Inter-generational trauma affects the lens we view the world so far as biology explains. This might change the way we look at circumstances. When we experience our emotions, we need to OWN them. This requires practice and intentionality. A good path to emotional maturity is recognising that, “my [negative emotion] is my inability to self-regulate and has nothing to do with the actions of another person”.


Our quality of life is also dependent on self-regulation. Everything in your life is connected. The state of your body influences emotional change, thinking, and behaviour. A bad flu may decrease your confidence. Emotional dysregulation can weaken our immune systems, tighten our muscles causing headaches and tension, and increase blood sugar levels. The healing process in the body is therefore to bring our body back to balance. Our bodies have a balance system. Your body Is for you, not against you. The balance system corrects our imbalance automatically. Therefore, it is important to learn to self-regulate to support the information sent to the balance system. Move from lack of awareness to self-awareness to avoid constantly having an out of body experience. Understand why and how you react so you don’t bleed on people around you.

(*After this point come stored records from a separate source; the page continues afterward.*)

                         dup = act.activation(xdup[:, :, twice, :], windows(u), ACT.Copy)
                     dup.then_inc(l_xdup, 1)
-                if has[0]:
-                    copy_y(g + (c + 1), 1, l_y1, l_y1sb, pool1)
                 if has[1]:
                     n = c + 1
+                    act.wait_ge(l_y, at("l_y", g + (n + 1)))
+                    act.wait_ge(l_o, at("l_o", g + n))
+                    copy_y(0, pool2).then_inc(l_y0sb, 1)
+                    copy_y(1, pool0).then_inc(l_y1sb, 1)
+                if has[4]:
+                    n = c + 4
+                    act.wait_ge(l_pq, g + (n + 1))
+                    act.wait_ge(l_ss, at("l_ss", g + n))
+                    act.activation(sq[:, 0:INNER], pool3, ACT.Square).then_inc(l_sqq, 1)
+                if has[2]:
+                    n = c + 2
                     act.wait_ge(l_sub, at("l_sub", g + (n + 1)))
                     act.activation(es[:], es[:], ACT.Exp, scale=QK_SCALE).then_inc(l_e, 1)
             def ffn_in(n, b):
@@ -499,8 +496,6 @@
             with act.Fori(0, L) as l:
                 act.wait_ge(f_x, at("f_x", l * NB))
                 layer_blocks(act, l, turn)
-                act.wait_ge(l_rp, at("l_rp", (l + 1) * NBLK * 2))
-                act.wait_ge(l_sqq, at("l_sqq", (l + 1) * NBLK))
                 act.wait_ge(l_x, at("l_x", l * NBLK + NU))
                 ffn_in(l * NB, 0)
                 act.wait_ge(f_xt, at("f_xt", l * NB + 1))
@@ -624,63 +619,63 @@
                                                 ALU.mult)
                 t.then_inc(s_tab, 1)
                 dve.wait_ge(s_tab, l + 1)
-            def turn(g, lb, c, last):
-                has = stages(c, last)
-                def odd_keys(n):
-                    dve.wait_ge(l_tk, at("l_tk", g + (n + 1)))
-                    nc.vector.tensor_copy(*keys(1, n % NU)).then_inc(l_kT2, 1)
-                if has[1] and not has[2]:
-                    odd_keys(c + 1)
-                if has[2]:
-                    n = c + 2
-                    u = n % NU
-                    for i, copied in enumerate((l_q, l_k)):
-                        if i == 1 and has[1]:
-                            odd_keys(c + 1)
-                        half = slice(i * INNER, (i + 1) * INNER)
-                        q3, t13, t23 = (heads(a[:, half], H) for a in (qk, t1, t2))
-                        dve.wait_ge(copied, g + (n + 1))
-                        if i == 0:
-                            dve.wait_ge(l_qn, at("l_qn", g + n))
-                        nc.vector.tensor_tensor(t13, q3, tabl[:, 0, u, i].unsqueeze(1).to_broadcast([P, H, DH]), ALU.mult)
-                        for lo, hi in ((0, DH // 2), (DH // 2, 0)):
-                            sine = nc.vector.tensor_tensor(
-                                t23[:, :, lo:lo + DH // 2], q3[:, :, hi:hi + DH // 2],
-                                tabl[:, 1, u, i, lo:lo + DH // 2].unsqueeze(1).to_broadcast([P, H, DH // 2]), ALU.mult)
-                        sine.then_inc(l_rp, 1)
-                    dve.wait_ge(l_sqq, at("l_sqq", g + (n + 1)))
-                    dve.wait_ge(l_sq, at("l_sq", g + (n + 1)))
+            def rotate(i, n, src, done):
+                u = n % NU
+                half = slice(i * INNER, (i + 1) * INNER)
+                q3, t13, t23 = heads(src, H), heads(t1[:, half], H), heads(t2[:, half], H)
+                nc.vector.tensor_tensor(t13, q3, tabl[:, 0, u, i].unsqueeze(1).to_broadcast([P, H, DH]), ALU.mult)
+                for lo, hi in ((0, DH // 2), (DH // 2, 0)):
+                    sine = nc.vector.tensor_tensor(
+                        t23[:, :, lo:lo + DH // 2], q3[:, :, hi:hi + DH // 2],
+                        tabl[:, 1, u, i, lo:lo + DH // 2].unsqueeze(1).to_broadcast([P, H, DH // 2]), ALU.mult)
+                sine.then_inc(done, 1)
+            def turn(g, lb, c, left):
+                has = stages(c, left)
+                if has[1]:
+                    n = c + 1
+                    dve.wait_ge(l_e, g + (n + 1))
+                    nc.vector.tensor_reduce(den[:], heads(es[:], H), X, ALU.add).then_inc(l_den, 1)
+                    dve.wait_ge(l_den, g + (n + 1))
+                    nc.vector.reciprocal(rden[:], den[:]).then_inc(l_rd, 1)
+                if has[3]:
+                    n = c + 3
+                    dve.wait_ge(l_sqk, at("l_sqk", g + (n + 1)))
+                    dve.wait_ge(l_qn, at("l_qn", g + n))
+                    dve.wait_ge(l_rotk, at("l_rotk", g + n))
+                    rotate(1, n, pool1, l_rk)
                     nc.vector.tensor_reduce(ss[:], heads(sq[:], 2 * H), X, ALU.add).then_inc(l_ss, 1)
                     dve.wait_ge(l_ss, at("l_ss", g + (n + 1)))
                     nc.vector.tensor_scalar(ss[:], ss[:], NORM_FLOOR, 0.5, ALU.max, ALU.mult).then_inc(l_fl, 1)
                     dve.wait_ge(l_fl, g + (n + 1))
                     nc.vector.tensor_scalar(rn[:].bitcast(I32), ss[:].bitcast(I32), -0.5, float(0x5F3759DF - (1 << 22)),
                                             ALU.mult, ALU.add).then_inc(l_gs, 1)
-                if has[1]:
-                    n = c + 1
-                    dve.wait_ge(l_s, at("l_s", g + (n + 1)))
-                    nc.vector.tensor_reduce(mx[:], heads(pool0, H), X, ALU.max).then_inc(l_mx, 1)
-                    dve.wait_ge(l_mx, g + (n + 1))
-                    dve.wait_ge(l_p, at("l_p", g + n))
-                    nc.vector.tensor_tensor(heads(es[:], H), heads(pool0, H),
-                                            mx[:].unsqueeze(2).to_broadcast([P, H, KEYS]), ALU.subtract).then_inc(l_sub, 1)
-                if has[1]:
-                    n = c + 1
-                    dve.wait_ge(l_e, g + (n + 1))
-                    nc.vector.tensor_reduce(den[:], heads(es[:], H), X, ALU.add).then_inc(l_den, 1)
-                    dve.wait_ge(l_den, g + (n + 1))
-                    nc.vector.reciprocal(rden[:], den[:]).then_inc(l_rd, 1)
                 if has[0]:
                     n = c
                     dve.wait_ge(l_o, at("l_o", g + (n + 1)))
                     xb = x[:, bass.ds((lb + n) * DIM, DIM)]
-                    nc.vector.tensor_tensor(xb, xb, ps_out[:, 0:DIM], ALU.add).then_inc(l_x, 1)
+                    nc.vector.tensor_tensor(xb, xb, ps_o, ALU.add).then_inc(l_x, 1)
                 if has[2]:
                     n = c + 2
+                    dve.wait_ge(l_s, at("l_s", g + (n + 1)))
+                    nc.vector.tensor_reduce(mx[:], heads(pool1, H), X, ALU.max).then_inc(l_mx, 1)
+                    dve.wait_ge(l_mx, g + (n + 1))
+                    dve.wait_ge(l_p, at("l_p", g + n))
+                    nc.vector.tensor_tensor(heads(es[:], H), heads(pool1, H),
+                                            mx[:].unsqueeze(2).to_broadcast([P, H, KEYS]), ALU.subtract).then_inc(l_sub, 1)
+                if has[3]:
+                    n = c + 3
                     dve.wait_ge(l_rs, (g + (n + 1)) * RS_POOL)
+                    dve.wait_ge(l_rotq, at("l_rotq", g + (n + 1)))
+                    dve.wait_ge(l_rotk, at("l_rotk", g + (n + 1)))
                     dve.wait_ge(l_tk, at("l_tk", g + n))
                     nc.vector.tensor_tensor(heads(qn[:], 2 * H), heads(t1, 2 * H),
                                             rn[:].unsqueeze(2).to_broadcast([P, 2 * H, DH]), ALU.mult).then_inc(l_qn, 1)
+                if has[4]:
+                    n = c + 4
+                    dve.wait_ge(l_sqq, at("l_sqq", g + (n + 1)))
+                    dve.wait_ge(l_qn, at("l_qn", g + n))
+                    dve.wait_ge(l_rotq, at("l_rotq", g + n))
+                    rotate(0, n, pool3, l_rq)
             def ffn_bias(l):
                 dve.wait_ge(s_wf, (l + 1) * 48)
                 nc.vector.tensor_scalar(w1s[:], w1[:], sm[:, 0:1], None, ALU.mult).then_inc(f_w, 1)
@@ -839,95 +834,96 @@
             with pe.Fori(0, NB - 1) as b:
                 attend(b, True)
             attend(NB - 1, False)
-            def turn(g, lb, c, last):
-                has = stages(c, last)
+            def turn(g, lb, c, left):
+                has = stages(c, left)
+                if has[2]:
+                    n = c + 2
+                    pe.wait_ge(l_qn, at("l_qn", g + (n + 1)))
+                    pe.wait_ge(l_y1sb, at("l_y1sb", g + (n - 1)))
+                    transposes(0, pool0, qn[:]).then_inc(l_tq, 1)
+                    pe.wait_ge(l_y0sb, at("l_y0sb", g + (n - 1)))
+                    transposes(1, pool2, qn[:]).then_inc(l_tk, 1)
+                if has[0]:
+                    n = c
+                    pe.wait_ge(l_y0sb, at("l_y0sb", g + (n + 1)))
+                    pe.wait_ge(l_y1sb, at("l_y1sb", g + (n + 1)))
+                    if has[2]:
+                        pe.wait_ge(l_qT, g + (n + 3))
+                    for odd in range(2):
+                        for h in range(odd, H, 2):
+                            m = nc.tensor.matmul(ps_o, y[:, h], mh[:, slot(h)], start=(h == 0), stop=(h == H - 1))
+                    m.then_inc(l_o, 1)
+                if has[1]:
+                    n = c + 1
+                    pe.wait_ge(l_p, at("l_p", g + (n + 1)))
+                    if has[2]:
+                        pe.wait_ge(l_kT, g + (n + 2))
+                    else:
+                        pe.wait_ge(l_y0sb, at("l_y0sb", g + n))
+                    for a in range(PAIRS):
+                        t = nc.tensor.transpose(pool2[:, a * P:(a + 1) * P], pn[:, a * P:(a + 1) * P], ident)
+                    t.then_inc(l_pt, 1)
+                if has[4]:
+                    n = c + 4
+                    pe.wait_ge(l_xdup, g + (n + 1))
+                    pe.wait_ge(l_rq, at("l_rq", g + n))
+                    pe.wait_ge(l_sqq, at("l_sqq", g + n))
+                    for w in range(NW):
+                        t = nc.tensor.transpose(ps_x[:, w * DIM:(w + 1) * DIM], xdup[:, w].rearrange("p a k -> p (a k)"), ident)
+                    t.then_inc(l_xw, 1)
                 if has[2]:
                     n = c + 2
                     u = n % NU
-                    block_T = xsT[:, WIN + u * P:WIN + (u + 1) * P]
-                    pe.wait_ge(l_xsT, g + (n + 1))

In doing so, you will also give people the benefit of the doubt rather than assuming there’s planned action or vendetta against you. If we live this way, even traffic has less of an impact on us. Self-regulation puts us well on our way to starting our day in a good mood that our co-workers and those around us would prefer to experience.


Here’s how you can learn to self-regulate, break inter-generation emotional dysregulation and pursue long term goals:


1. Mindfulness. This has become a popular term in mental health awareness. Mindfulness is the process of paying attention to the present with non-judgment. Useful exercises to practice mindfulness are focused breathing exercises and gratitude which has a calming effect and a safe space between you and your emotions.

2. Rewiring of the mind. This is a crucial point that requires changing your thought patterns. You are sure to experience more positive emotions rather than negative emotions which may lead to a spiraling series of thoughts which keep you up at night. In psychology this strategy is known as cognitive re-framing which reinterprets a certain situation to change your emotional reaction. Instead of thinking “my friend didn’t answer my phone call because she hates me”, you are comfortable with thinking “my friend must be busy and will call me back when they can”. You reinterpret the situation so that your friend missing your call does not personally reflect on you.


These two are simple game changers!


Ready, set, go- heal yourself, beloved.